Albay Alpaslan Türkeş, aynı gün saat 15:00'de Genelkurmay Başkanlığı'nda yapılan basın toplantısında gazetecilerin sorularını yanıtladı: "Bu sabahki harekâtı nasıl tafsil edebilirsiniz? Bir darbe-i hükümet mi olmuştur, yoksa Anayasa'ya dönüş mü bahis konusudur?"
Türkeş’in yanıtı, askerin hükümete karşı bakışını da yansıtıyordu:
"Yürürlükteki Anayasa idare tarafından çiğnenirse o idarenin meşruiyeti şüpheye düşer. Onun için biz birkaç seneden beri memlekette Anayasa'nın ihlal edildiğine şahit olduk. Fakat sabırla bekledik ve içten temenni ettik ki, bu yol parlamenter nizam içinde Meclis'te halledilsin. Son bir aylık hadiseler memlekette büyük üzüntüye sebep oldu ve demokrasi hayatımız bir çıkmaza girdi. Fakat bütün ümit ve beklememize rağmen Parlamento'da bunun düzelmesine gidilmedi.
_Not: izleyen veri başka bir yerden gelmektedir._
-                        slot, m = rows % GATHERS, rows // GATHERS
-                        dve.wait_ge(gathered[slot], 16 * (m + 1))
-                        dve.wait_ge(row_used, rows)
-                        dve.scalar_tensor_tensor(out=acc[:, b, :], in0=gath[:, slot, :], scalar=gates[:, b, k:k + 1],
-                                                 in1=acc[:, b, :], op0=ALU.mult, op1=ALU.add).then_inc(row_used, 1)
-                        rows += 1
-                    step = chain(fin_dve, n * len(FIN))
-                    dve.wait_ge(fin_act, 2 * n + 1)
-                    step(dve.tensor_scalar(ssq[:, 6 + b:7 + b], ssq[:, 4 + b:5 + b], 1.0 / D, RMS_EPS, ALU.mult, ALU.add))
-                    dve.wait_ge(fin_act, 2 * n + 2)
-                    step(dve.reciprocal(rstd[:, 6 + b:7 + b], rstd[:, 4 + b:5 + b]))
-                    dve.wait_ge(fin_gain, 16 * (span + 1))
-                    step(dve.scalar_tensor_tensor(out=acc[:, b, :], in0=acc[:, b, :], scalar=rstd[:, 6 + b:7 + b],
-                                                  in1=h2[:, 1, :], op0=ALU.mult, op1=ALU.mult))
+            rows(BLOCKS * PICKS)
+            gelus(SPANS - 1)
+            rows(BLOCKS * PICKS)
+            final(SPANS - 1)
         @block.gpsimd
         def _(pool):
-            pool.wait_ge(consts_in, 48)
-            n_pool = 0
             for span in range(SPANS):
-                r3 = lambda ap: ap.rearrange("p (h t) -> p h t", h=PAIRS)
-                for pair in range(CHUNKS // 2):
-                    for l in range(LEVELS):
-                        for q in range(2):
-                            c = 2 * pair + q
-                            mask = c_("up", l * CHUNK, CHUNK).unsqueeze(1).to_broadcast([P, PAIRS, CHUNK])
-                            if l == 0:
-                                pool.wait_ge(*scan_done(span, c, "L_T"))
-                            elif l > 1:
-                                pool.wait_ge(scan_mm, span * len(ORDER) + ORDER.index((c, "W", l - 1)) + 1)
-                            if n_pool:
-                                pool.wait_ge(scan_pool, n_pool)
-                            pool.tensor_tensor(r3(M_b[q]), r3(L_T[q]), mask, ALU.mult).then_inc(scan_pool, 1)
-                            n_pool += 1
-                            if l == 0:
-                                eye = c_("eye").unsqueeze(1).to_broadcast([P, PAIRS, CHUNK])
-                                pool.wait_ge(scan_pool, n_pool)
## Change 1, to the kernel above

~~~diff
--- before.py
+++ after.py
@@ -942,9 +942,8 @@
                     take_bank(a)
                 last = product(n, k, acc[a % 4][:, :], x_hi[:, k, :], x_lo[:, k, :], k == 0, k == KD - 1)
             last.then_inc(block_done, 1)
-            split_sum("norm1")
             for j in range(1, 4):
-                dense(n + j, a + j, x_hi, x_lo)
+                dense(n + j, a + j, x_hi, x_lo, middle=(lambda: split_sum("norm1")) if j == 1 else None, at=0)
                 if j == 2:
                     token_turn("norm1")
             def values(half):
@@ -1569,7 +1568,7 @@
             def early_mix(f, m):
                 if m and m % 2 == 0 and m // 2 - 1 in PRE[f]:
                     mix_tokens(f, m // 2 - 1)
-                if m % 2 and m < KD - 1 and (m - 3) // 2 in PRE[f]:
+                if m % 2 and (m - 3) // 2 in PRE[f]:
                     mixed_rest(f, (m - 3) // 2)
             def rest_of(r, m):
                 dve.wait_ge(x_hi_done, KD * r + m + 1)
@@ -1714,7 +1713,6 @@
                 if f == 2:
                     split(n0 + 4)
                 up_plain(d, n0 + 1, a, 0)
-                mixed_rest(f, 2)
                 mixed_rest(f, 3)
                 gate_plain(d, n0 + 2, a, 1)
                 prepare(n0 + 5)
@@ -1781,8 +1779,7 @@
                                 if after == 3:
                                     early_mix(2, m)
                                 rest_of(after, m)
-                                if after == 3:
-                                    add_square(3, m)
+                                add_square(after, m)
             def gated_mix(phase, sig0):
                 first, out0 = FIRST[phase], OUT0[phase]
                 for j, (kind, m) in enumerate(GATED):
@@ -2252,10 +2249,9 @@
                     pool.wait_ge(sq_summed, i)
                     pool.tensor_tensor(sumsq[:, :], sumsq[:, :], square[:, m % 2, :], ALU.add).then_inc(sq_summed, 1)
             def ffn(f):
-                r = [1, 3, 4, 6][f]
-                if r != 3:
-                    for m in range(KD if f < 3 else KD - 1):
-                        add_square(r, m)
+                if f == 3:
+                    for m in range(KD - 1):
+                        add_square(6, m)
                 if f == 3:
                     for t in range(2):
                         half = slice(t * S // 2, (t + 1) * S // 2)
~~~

Diktatörlüğe gidileceğinden bütün memleket endişeye düştü ve bu hal ayrı partilere mensup vatandaşların münasebetlerini de güç hale soktu. Bu durum karşısında memleketin ve milletin iç ve dış tehlikelerden korunması sorumluluğunu üzerinde taşıyan Türk Silahlı Kuvvetleri, kötü şekilde yürütülen bu iç mücadelenin memleketin dış emniyetini de tehlikeye soktuğunu gördü. Bunun hem Orta Doğu bölgesinde sulh ve sükunu temin, hem de Ana-yasa'nın her türlü tesirden azade bir hale getirilmesi maksadıyla Türk Silahlı Kuvvetleri kendi sorumluluğu dahilinde düzeltmeye karar verdi." (Cumhuriyet, 28 Mayıs 1960.)